Every line of the data should be retyped with no difference from the original.

**PROVIDED RECORDS**
▬▬▬

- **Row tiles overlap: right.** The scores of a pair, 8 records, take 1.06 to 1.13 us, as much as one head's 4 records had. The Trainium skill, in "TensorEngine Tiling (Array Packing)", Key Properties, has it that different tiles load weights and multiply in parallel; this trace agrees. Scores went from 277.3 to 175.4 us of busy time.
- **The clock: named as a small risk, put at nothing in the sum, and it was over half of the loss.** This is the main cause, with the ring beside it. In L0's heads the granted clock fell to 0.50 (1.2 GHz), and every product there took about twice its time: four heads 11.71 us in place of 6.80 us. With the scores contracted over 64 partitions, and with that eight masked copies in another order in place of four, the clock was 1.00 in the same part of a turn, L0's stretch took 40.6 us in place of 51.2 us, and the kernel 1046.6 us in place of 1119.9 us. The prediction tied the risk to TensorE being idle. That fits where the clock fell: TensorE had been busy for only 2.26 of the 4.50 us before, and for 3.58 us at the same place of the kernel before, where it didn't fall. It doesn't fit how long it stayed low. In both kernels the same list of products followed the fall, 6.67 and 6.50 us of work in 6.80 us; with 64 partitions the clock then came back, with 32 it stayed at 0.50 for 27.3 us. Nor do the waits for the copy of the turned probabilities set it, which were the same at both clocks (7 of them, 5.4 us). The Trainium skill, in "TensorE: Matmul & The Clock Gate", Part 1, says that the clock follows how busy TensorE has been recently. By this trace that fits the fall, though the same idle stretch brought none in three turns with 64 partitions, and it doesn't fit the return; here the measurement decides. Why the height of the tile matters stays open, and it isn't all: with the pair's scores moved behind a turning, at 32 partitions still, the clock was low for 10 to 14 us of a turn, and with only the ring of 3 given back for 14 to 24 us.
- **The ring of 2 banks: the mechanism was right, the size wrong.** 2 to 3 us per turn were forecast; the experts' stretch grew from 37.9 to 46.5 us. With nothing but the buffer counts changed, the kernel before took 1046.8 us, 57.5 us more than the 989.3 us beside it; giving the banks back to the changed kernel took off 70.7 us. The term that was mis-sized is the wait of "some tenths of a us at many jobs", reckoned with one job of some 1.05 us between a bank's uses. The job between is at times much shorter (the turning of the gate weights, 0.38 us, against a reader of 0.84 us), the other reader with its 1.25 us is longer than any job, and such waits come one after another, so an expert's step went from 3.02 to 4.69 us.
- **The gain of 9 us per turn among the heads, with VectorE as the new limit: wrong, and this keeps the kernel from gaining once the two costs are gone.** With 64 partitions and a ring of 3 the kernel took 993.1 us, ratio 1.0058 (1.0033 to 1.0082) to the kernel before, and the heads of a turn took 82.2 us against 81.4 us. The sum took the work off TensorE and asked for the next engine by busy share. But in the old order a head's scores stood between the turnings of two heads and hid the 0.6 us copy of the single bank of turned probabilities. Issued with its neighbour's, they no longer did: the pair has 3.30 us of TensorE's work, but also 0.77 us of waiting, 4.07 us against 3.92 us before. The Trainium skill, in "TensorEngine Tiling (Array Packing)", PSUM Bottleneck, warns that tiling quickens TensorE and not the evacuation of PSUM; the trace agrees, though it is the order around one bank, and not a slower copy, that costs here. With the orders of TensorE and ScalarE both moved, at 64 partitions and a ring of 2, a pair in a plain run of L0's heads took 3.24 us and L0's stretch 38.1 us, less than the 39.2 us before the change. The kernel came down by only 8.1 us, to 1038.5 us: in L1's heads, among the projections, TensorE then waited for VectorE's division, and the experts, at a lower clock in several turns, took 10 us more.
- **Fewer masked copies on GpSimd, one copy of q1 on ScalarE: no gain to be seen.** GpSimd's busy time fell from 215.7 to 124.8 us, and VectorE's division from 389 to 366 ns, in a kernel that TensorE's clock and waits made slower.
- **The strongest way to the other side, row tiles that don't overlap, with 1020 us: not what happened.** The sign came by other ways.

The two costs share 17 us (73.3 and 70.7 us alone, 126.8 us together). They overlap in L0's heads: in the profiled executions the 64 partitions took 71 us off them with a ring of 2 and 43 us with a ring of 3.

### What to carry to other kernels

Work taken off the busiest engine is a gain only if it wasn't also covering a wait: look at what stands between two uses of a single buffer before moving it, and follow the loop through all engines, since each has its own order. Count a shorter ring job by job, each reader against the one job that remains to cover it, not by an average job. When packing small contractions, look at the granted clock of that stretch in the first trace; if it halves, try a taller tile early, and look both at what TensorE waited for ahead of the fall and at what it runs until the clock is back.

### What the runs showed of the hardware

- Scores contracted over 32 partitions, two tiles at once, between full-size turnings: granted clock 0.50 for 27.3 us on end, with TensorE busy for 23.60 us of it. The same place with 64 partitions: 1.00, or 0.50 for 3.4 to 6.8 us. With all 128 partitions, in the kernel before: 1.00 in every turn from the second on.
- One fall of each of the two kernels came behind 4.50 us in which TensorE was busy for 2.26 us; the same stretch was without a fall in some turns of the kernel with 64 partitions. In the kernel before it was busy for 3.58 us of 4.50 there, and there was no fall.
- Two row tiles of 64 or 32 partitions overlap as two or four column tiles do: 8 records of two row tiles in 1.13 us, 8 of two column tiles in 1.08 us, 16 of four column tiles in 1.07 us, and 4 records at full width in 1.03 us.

▬▬▬

**REPLY TO THE EXERCISE**
- **Row tiles overlap: right.** The scores of a pair, 8 records, take 1.06 to 1.13 us, as much as one head's 4 records had. The Trainium skill, in "TensorEngine Tiling (Array Packing)", Key Properties, has it that different tiles load weights and multiply in parallel; this trace agrees. Scores went from 277.3 to 175.4 us of busy time.
- **The clock: named as a small risk, put at nothing in the sum, and it was over half of the loss.** This is the main cause, with the ring beside it. In L0's heads the granted clock fell to 0.50 (1.2 GHz), and every product there took about twice its time: four heads 11.71 us in place of 6.80 us. With the scores contracted over 64 partitions, and with that eight masked copies in another order in place of four, the clock was 1.00 in the same part of a turn, L0's stretch took 40.6 us in place of 51.2 us, and the kernel 1046.6 us in place of 1119.9 us. The prediction tied the risk to TensorE being idle. That fits where the clock fell: TensorE had been busy for only 2.26 of the 4.50 us before, and for 3.58 us at the same place of the kernel before, where it didn't fall. It doesn't fit how long it stayed low. In both kernels the same list of products followed the fall, 6.67 and 6.50 us of work in 6.80 us; with 64 partitions the clock then came back, with 32 it stayed at 0.50 for 27.3 us. Nor do the waits for the copy of the turned probabilities set it, which were the same at both clocks (7 of them, 5.4 us). The Trainium skill, in "TensorE: Matmul & The Clock Gate", Part 1, says that the clock follows how busy TensorE has been recently. By this trace that fits the fall, though the same idle stretch brought none in three turns with 64 partitions, and it doesn't fit the return; here the measurement decides. Why the height of the tile matters stays open, and it isn't all: with the pair's scores moved behind a turning, at 32 partitions still, the clock was low for 10 to 14 us of a turn, and with only the ring of 3 given back for 14 to 24 us.
- **The ring of 2 banks: the mechanism was right, the size wrong.** 2 to 3 us per turn were forecast; the experts' stretch grew from 37.9 to 46.5 us. With nothing but the buffer counts changed, the kernel before took 1046.8 us, 57.5 us more than the 989.3 us beside it; giving the banks back to the changed kernel took off 70.7 us. The term that was mis-sized is the wait of "some tenths of a us at many jobs", reckoned with one job of some 1.05 us between a bank's uses. The job between is at times much shorter (the turning of the gate weights, 0.38 us, against a reader of 0.84 us), the other reader with its 1.25 us is longer than any job, and such waits come one after another, so an expert's step went from 3.02 to 4.69 us.
- **The gain of 9 us per turn among the heads, with VectorE as the new limit: wrong, and this keeps the kernel from gaining once the two costs are gone.** With 64 partitions and a ring of 3 the kernel took 993.1 us, ratio 1.0058 (1.0033 to 1.0082) to the kernel before, and the heads of a turn took 82.2 us against 81.4 us. The sum took the work off TensorE and asked for the next engine by busy share. But in the old order a head's scores stood between the turnings of two heads and hid the 0.6 us copy of the single bank of turned probabilities. Issued with its neighbour's, they no longer did: the pair has 3.30 us of TensorE's work, but also 0.77 us of waiting, 4.07 us against 3.92 us before. The Trainium skill, in "TensorEngine Tiling (Array Packing)", PSUM Bottleneck, warns that tiling quickens TensorE and not the evacuation of PSUM; the trace agrees, though it is the order around one bank, and not a slower copy, that costs here. With the orders of TensorE and ScalarE both moved, at 64 partitions and a ring of 2, a pair in a plain run of L0's heads took 3.24 us and L0's stretch 38.1 us, less than the 39.2 us before the change. The kernel came down by only 8.1 us, to 1038.5 us: in L1's heads, among the projections, TensorE then waited for VectorE's division, and the experts, at a lower clock in several turns, took 10 us more.
- **Fewer masked copies on GpSimd, one copy of q1 on ScalarE: no gain to be seen.** GpSimd's busy time fell from 215.7 to 124.8 us, and VectorE's division from 389 to 366 ns, in a kernel that TensorE's clock and waits made slower.
- **The strongest way to the other side, row tiles that don't overlap, with 1020 us: not what happened.** The sign came by other ways.

The two costs share 17 us (73.3 and 70.7 us alone, 126.8 us together). They overlap in L0's heads: in the profiled executions the 64 partitions took 71 us off them with a ring of 2 and 43 us with a ring of 3.

### What to carry to other kernels

Work taken off the busiest engine is a gain only if it wasn't also covering a wait: look at what stands between two uses of a single buffer before moving it, and follow the loop through all engines, since each has its own order. Count a shorter ring job by job, each reader against the one job that remains to cover it, not by an average job. When packing small contractions, look at the granted clock of that stretch in the first trace; if it halves, try a taller tile early, and look both at what TensorE waited for ahead of the fall and at what it runs until the clock is back.

### What the runs showed of the hardware

- Scores contracted over 32 partitions, two tiles at once, between full-size turnings: granted clock 0.50 for 27.3 us on end, with TensorE busy for 23.60 us of it. The same place with 64 partitions: 1.00, or 0.50 for 3.4 to 6.8 us. With all 128 partitions, in the kernel before: 1.00 in every turn from the second on.
- One fall of each of the two kernels came behind 4.50 us in which TensorE was busy for 2.26 us; the same stretch was without a fall in some turns of the kernel with 64 partitions. In the kernel before it was busy for 3.58 us of 4.50 there, and there was no fall.
- Two row tiles of 64 or 32 partitions overlap as two or four column tiles do: 8 records of two row tiles in 1.13 us, 8 of two column tiles in 1.08 us, 16 of four column tiles in 1.07 us, and 4 records at full width in 1.03 us.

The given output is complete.